*Task item*. Begin at the line containing "t * 2 + half)" in the data below and go on through the line containing "The patched version passed the check.", repeating each line exactly; include both ends and no other line.

[Recorded data]

--------

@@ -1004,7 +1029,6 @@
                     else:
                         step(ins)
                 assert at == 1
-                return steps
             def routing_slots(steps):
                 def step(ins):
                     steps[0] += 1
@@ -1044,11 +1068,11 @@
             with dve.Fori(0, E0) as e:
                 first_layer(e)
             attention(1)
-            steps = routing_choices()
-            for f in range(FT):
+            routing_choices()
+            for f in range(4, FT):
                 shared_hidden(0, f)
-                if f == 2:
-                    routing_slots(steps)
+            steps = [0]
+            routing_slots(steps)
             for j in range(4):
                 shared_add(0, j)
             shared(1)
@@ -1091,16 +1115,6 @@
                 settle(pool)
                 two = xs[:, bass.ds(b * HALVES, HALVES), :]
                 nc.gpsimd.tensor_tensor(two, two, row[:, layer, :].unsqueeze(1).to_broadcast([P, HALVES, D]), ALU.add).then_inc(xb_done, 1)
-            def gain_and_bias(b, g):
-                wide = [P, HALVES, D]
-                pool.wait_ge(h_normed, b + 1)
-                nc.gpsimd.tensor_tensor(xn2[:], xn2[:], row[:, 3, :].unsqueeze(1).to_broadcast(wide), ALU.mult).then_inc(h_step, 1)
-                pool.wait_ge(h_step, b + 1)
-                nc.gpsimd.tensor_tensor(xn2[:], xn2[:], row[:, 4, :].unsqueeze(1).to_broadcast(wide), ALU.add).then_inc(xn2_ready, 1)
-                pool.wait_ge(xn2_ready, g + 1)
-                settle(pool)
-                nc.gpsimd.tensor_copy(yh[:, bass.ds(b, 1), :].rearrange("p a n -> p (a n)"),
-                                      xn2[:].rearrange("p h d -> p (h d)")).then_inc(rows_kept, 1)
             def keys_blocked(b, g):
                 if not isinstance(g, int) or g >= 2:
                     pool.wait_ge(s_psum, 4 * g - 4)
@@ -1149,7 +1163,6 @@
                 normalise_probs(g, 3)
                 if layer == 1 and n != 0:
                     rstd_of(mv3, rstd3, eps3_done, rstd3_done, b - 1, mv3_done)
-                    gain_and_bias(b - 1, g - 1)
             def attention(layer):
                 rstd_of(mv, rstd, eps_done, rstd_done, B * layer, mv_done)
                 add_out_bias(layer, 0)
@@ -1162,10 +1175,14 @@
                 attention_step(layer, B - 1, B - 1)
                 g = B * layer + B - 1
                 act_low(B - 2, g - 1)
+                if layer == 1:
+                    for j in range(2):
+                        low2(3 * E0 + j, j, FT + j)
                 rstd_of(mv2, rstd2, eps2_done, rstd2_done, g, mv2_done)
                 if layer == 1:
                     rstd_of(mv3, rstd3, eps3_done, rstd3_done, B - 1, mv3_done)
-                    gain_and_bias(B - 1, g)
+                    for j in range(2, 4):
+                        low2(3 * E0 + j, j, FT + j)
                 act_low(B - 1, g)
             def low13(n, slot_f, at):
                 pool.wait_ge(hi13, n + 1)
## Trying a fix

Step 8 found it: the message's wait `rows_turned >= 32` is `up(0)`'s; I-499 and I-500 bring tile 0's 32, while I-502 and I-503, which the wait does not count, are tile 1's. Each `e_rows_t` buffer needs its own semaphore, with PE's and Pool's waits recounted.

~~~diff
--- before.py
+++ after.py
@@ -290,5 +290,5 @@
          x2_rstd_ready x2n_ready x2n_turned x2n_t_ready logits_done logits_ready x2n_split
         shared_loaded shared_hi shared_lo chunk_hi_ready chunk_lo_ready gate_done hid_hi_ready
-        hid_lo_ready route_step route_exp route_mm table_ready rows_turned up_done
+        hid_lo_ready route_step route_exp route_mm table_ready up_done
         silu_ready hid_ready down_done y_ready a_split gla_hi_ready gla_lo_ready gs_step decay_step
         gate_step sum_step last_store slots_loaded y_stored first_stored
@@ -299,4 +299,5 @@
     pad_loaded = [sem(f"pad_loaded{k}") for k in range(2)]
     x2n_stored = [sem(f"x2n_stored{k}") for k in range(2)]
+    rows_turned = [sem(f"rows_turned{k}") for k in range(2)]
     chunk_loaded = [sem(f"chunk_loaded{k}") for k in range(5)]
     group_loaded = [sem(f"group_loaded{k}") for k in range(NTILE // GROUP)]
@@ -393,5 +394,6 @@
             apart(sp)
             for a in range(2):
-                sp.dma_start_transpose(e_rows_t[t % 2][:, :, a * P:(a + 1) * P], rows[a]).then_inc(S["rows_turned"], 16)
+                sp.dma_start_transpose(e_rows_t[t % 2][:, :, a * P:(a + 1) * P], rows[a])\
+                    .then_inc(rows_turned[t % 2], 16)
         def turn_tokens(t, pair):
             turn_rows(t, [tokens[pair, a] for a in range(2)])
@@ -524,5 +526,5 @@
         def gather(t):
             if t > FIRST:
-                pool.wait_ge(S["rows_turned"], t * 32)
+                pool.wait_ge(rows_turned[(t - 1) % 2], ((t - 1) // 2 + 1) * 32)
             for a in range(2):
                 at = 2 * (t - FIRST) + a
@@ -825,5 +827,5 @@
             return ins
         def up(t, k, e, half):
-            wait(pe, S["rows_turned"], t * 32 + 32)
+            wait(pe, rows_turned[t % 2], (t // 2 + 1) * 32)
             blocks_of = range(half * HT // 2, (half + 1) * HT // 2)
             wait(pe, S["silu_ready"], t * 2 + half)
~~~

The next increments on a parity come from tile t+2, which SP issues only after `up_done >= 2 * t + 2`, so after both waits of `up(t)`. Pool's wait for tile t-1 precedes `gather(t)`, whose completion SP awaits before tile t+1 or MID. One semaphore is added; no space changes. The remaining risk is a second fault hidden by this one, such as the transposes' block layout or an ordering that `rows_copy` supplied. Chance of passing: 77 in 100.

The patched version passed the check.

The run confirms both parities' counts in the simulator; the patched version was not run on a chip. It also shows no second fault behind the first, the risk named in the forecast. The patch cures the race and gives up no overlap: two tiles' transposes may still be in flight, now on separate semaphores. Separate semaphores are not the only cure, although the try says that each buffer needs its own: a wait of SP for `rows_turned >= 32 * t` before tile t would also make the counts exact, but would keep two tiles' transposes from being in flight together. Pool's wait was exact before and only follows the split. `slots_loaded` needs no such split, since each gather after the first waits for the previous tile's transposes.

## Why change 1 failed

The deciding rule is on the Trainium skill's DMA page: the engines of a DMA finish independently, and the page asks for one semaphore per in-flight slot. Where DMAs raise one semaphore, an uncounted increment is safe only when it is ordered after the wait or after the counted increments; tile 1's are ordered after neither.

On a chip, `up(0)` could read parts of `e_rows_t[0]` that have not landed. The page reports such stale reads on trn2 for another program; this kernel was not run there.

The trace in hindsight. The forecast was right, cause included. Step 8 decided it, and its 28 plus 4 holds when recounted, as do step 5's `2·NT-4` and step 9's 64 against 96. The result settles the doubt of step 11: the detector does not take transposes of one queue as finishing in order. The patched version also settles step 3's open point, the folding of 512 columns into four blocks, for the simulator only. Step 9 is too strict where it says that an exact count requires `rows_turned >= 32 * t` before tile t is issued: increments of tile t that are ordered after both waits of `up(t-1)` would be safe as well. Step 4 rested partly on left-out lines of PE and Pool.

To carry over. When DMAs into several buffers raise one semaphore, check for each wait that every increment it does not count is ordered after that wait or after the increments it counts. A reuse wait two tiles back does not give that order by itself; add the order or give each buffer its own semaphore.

--------

*Exercise response*.
             wait(pe, S["silu_ready"], t * 2 + half)
~~~

The next increments on a parity come from tile t+2, which SP issues only after `up_done >= 2 * t + 2`, so after both waits of `up(t)`. Pool's wait for tile t-1 precedes `gather(t)`, whose completion SP awaits before tile t+1 or MID. One semaphore is added; no space changes. The remaining risk is a second fault hidden by this one, such as the transposes' block layout or an ordering that `rows_copy` supplied. Chance of passing: 77 in 100.

The patched version passed the check.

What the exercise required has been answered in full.